-- Exercise input follows --

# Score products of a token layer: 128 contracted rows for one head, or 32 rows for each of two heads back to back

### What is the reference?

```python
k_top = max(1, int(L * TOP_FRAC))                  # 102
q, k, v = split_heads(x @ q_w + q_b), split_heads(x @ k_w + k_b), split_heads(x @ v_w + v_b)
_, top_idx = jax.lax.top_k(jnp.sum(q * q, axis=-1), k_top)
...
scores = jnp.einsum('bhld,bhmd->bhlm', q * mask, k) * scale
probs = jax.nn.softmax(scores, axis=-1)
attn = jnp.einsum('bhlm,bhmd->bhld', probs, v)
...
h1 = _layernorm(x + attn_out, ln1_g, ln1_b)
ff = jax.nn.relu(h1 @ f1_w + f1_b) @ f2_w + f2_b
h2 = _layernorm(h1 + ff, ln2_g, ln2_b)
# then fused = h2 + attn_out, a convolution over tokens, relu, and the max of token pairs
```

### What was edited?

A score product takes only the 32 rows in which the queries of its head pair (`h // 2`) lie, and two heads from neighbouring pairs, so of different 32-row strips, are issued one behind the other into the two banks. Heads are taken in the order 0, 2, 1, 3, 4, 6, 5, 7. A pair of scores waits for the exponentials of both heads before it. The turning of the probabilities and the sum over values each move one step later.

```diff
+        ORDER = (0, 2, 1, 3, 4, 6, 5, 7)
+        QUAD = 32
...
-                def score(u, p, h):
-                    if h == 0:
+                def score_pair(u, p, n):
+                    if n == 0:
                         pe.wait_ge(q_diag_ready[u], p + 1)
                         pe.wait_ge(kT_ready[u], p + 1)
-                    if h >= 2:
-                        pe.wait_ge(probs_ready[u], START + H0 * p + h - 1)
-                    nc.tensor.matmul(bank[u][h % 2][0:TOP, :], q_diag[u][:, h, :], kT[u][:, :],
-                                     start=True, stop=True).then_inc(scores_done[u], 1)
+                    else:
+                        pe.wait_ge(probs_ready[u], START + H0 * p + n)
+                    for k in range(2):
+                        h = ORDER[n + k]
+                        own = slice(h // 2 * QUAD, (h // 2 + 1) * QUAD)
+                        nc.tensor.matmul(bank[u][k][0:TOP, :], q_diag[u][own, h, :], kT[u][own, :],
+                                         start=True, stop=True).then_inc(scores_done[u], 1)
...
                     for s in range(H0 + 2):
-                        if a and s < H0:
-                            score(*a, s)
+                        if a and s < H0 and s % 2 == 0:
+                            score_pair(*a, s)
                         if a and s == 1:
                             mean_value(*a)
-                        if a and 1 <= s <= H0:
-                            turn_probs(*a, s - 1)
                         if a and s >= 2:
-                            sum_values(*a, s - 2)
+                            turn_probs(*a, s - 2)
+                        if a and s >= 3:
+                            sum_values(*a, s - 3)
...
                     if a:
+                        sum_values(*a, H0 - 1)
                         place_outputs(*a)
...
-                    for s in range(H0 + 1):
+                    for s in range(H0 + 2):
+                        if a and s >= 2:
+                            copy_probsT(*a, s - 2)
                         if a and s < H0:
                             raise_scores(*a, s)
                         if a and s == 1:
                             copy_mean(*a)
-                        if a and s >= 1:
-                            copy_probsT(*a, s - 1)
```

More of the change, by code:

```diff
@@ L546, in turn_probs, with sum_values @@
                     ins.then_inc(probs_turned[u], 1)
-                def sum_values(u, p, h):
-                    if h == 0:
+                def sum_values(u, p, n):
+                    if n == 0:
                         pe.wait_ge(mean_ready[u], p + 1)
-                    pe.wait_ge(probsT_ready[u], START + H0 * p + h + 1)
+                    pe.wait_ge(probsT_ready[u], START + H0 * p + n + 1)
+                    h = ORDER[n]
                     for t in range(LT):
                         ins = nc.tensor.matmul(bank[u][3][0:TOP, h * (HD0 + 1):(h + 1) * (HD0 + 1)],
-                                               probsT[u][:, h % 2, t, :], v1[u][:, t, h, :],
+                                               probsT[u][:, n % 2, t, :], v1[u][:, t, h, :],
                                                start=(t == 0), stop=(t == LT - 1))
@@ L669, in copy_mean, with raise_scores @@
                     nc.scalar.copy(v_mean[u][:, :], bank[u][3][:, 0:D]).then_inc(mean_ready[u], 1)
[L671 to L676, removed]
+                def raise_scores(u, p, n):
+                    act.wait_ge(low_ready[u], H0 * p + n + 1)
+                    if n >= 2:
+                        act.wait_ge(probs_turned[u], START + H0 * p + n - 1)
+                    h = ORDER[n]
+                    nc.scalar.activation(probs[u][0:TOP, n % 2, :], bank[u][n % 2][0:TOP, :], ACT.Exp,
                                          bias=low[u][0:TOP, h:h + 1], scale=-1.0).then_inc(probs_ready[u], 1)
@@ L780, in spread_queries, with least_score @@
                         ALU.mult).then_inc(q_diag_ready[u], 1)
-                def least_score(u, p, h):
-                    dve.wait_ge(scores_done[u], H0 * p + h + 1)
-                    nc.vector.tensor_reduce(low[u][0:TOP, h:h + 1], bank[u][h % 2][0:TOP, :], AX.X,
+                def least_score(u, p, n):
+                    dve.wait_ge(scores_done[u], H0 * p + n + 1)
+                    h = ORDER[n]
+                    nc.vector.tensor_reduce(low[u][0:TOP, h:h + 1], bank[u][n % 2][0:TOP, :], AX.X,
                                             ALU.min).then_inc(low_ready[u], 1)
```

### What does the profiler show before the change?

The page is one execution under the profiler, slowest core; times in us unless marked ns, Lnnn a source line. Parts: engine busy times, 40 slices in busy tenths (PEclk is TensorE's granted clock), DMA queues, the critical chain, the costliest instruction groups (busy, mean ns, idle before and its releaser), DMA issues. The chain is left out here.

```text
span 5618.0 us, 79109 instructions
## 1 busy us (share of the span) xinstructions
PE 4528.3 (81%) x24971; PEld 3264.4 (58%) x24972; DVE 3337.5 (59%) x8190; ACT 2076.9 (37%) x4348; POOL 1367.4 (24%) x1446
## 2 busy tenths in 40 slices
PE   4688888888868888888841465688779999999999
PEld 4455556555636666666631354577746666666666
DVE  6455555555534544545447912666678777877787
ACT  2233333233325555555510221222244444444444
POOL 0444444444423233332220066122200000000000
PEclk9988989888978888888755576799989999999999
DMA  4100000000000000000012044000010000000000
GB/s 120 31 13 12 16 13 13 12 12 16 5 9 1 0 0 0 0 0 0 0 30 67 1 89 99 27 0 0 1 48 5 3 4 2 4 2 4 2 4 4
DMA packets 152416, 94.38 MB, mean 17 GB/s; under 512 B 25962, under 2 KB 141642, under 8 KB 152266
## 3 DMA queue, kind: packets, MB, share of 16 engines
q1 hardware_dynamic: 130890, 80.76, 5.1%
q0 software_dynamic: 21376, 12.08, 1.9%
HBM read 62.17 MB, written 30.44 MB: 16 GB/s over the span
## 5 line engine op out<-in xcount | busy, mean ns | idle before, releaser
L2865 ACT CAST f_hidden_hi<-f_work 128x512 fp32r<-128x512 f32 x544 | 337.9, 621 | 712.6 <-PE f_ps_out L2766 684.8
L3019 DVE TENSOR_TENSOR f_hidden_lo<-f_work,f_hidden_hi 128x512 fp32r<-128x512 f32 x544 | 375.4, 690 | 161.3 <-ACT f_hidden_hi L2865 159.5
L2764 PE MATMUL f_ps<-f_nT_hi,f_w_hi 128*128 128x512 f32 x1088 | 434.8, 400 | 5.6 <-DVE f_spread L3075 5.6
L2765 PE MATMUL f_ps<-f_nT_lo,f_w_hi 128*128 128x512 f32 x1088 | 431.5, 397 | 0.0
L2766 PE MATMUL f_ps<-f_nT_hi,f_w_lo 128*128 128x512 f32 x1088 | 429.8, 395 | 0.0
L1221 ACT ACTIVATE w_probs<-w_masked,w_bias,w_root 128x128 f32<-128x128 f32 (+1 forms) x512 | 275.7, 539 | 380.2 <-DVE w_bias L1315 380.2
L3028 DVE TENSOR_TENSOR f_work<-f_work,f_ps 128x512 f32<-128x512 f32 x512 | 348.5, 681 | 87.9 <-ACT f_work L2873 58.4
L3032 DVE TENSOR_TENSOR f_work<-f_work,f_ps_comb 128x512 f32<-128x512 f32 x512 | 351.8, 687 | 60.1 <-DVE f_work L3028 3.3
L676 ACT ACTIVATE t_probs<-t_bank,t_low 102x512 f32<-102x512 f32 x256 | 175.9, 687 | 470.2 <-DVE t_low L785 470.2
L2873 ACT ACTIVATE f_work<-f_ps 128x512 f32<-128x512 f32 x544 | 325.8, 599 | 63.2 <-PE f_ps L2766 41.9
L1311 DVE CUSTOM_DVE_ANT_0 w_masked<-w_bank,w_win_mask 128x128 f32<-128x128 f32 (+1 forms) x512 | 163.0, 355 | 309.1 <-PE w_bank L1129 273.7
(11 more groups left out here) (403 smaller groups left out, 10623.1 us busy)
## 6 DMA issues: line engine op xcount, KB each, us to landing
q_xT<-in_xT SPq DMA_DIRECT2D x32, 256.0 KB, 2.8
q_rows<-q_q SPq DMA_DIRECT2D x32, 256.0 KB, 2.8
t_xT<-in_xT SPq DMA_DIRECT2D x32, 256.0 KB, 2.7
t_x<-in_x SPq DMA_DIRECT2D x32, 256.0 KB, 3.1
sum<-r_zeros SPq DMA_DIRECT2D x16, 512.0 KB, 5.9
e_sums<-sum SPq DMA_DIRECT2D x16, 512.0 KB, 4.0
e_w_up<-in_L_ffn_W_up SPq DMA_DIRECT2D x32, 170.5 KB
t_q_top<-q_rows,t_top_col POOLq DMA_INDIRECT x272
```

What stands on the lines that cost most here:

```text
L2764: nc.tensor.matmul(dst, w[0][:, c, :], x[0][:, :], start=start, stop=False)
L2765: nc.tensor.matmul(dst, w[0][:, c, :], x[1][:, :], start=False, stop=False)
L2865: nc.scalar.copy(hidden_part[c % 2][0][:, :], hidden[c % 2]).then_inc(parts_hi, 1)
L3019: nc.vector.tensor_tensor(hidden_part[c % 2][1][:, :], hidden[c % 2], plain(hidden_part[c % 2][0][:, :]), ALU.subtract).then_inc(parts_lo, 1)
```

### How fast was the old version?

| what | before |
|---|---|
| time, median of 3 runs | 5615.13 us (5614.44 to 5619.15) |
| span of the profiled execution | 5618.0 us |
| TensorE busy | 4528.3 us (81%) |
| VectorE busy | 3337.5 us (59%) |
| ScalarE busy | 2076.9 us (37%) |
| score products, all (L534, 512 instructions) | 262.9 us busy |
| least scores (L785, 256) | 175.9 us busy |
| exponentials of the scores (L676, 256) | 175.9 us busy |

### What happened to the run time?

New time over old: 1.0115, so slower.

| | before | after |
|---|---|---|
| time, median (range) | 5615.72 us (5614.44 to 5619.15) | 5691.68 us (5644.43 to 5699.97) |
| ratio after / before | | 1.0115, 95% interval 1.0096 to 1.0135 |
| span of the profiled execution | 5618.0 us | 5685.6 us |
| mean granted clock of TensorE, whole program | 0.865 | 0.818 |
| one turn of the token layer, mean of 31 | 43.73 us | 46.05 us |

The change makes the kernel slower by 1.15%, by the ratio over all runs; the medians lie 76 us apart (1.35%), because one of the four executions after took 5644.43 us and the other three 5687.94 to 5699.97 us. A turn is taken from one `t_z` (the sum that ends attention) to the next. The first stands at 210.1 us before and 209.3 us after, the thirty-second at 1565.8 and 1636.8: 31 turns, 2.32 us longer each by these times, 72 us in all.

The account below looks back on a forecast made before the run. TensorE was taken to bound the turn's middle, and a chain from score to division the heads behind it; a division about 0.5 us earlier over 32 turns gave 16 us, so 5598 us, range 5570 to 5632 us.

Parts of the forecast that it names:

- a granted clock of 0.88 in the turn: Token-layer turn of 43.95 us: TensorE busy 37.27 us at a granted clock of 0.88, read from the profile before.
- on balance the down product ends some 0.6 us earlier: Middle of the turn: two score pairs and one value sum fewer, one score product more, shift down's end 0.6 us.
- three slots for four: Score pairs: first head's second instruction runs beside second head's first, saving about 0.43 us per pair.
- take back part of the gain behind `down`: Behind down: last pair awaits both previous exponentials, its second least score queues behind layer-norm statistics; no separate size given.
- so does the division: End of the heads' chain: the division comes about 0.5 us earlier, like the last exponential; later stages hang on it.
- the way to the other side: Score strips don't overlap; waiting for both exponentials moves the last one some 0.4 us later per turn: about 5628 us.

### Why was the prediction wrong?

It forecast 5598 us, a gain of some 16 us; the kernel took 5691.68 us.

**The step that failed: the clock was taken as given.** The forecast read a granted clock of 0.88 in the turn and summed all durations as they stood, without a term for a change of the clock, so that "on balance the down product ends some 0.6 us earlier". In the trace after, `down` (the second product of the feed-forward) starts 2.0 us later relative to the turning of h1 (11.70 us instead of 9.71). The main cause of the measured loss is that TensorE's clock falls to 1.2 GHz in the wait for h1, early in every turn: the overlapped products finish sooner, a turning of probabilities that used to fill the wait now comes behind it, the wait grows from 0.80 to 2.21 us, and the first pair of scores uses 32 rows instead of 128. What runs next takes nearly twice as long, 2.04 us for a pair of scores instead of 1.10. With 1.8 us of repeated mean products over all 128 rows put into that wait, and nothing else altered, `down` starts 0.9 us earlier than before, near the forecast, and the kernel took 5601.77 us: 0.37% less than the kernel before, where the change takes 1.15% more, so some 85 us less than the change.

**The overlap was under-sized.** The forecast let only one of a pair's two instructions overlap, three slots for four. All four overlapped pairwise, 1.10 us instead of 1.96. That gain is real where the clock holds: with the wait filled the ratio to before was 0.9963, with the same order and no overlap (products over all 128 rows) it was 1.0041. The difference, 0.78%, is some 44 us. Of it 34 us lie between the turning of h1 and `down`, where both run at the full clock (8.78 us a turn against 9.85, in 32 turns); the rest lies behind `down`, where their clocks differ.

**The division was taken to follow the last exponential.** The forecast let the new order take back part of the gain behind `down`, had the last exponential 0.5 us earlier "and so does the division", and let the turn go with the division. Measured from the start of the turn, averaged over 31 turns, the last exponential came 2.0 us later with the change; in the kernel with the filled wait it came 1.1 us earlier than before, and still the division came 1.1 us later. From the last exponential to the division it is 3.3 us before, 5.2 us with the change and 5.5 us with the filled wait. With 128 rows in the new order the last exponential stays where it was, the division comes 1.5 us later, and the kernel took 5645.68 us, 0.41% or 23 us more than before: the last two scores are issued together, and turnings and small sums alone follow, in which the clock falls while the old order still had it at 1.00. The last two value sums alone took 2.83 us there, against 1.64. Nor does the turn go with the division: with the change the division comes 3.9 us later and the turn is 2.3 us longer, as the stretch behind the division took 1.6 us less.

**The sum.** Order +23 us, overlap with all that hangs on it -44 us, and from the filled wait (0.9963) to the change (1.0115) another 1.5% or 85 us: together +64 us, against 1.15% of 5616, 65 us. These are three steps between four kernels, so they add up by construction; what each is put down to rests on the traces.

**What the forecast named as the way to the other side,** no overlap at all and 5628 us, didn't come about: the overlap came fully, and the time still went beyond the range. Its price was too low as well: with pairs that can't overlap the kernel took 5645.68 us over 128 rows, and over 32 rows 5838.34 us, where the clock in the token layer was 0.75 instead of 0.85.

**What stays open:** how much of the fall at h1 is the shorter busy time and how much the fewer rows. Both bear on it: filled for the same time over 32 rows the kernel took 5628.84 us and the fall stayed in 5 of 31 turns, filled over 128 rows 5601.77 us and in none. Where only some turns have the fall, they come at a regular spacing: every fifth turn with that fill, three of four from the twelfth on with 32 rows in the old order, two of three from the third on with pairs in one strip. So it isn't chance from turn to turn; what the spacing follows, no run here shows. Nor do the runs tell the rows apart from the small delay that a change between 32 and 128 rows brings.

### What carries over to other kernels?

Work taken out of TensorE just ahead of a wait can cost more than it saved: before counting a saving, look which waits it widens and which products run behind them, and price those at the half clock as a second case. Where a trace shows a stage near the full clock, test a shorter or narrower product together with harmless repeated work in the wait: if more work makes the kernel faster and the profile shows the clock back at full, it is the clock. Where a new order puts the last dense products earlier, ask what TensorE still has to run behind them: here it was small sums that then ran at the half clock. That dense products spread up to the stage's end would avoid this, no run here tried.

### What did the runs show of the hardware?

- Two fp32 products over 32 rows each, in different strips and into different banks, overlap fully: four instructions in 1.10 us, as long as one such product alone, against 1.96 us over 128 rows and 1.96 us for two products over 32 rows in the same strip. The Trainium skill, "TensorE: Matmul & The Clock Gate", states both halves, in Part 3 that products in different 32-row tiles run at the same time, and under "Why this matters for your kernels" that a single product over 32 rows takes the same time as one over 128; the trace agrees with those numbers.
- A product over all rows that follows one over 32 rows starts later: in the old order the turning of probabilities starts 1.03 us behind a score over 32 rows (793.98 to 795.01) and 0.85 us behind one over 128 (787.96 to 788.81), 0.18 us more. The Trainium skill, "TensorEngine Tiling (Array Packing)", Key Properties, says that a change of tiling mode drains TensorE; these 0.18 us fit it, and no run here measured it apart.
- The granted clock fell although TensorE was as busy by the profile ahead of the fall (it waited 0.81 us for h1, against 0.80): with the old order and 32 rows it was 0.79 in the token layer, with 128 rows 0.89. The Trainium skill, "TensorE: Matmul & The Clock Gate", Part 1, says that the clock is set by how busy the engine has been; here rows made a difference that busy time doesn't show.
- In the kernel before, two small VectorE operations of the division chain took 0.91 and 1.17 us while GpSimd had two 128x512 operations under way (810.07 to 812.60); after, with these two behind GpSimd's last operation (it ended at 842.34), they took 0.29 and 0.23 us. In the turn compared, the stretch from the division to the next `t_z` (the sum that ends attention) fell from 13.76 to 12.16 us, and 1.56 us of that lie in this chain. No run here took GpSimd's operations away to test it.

-- Exercise input concluded --

## Task details
Would you retype exactly the lines above, from the line with "4528.3 us (81%) |" to the line with "us | 46.05 us |", with both end lines kept and nothing more?

## Answer to this task
| TensorE busy | 4528.3 us (81%) |
| VectorE busy | 3337.5 us (59%) |
| ScalarE busy | 2076.9 us (37%) |
| score products, all (L534, 512 instructions) | 262.9 us busy |
| least scores (L785, 256) | 175.9 us busy |
| exponentials of the scores (L676, 256) | 175.9 us busy |

### What happened to the run time?

New time over old: 1.0115, so slower.

| | before | after |
|---|---|---|
| time, median (range) | 5615.72 us (5614.44 to 5619.15) | 5691.68 us (5644.43 to 5699.97) |
| ratio after / before | | 1.0115, 95% interval 1.0096 to 1.0135 |
| span of the profiled execution | 5618.0 us | 5685.6 us |
| mean granted clock of TensorE, whole program | 0.865 | 0.818 |
| one turn of the token layer, mean of 31 | 43.73 us | 46.05 us |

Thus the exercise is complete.